Solutions to these challenges exist, says the report, but will require coordinated investment from both the public and the private sector, as well as civil society actors.

The growth of the food and agribusiness sectors in low- and middle-income countries represents a major investment opportunity for private sector companies; the report states that in Africa alone, these sectors are expected to reach USD 1 trillion by 2030. Including and investing in smallholder farmers will be key in meeting the growing global demand for food and beverage products, as well as in addressing poverty and hunger. To meet both business and development goals, the report lays out several principles for inclusive, effective private sector investment in emerging food systems:

  • Increase the efficiency and resilience of food systems by investing in agricultural intensification programs, road and transportation improvements, and overall value chain efficiency.
  • Focus on smallholder inclusion and returns to the local economy to ensure that investments contribute to poverty reduction. This will include investing in local infrastructure development and providing training and capacity-building for local employees, small- and medium-sized local enterprises (SMEs), and farmers.
  • Promote production of more diverse, nutritious foods while ensuring the safety and quality of those foods. This will again require investment in farmers’ and SMEs’ capacity and training to ensure their ability to meet food safety standards.
  • Include environmental sustainability as a core part of their business models in low-income countries.

From the public sector side, policymakers need to continue and increase investing in agriculture, from agricultural extension services to research and development. Macro-level policies to maintain reasonable interest rates and support regional trade are also key in creating an environment that encourages private sector investment. To ensure that such policies are truly effective, policymakers will need to coordinate across multiple government ministries and include local city and town governments; this will ensure cooperation at both the national and the local levels regarding regulations for food safety standards, building of roads and other infrastructure, and establishment of wholesale markets.

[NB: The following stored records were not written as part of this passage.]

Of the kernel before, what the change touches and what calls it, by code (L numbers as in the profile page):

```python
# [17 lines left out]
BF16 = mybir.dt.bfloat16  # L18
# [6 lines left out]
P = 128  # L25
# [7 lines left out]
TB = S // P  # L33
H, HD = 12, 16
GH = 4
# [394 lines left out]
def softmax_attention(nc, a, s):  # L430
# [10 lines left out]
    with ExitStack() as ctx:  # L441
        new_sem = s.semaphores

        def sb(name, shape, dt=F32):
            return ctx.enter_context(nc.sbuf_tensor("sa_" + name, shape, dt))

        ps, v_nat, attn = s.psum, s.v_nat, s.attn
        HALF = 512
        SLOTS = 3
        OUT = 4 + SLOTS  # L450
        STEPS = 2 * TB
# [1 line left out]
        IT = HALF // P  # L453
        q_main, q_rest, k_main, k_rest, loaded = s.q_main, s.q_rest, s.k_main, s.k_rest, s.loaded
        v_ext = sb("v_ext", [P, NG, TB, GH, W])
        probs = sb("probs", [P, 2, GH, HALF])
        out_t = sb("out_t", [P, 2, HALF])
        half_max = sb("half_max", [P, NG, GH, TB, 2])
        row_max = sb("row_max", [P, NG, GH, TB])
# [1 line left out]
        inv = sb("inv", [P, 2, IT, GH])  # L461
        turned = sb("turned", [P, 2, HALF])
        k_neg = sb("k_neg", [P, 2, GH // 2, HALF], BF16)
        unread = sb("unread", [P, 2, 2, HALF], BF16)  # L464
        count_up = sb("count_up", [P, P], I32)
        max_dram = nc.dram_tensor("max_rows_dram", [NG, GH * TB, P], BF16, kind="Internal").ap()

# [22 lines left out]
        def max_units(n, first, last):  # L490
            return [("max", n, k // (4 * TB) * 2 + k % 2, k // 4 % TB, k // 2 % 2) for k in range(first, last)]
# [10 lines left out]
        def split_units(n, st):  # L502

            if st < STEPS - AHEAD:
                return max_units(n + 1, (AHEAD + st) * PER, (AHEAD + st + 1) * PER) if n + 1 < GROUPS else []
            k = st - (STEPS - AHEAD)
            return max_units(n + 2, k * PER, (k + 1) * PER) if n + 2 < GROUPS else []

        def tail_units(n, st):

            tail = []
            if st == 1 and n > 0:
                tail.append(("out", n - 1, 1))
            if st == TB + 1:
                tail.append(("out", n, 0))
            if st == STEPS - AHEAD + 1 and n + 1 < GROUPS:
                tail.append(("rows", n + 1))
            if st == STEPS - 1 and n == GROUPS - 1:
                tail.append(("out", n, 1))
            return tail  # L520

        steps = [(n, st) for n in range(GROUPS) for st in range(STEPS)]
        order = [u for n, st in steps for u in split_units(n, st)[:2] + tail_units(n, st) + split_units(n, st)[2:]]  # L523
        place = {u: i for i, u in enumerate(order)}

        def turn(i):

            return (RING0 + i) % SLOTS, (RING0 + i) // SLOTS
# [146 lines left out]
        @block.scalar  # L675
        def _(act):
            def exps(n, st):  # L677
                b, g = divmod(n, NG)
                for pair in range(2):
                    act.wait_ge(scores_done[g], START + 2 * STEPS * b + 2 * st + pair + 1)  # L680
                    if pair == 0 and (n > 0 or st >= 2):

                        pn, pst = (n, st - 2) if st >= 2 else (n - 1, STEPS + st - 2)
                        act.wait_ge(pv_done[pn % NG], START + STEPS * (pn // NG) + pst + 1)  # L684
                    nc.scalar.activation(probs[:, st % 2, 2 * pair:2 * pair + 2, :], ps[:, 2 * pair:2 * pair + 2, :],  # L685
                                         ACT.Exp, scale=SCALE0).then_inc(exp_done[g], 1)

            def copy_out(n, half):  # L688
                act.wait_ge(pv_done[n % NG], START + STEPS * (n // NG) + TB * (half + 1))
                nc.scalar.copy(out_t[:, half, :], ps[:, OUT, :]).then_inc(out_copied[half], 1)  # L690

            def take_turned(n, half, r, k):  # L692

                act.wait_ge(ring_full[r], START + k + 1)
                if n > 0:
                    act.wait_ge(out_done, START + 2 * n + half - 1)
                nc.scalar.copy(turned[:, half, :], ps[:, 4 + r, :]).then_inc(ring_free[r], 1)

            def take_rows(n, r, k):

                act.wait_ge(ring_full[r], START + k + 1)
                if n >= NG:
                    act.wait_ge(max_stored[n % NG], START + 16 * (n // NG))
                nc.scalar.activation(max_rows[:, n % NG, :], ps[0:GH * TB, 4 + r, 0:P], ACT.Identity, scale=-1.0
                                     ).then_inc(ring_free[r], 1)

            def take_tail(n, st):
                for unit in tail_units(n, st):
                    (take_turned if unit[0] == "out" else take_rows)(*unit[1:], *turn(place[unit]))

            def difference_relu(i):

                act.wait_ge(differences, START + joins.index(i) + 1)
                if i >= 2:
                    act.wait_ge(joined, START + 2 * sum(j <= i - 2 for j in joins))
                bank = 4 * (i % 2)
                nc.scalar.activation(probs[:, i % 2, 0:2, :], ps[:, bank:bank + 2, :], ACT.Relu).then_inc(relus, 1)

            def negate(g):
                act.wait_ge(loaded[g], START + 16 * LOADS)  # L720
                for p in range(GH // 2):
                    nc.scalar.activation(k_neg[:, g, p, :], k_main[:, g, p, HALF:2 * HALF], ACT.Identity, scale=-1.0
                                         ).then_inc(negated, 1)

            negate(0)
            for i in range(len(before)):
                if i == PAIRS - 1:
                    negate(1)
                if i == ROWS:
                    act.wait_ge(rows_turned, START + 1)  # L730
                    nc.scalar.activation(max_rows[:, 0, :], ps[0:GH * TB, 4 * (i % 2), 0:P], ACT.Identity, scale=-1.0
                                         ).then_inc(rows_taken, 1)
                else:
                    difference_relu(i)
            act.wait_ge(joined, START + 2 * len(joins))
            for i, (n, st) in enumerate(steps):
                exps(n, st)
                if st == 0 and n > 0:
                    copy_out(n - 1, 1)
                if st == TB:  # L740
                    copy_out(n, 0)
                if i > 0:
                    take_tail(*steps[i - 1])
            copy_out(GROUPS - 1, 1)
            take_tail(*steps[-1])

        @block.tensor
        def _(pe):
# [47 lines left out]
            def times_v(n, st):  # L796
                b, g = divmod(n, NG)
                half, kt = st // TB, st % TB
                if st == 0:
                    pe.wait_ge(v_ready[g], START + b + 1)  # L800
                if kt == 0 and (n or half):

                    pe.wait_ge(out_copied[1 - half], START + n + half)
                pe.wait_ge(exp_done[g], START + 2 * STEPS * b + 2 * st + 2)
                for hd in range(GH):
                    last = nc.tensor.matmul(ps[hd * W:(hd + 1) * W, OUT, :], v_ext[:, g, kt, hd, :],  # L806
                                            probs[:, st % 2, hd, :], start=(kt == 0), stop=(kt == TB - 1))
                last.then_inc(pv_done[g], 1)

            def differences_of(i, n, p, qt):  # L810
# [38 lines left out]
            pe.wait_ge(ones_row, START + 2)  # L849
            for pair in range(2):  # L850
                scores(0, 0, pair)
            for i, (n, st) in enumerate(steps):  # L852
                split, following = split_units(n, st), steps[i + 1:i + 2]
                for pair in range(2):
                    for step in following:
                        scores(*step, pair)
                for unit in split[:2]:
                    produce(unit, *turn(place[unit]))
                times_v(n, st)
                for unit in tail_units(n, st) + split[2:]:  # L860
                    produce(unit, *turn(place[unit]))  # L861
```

To ensure the inclusion of smallholder farmers, women farmers, and other marginalized groups in agricultural growth and development, governments should also improve their land use and land tenure policies to protect such actors’ access to and rights to farmland. According to the report, research has shown that when farmers are more confident that their land is secure and will not be taken from them, they are more likely to make investments to improve production.

Feeding the world’s growing urban population, and ensuring food security and poverty reduction in both urban and rural areas, will require coordinated effort from all actors along the global food value chain. However, the growing demand for food and processed food products provides significant opportunities which, if properly taken advantage of, could help drive economic development and widespread gains in welfare across the world.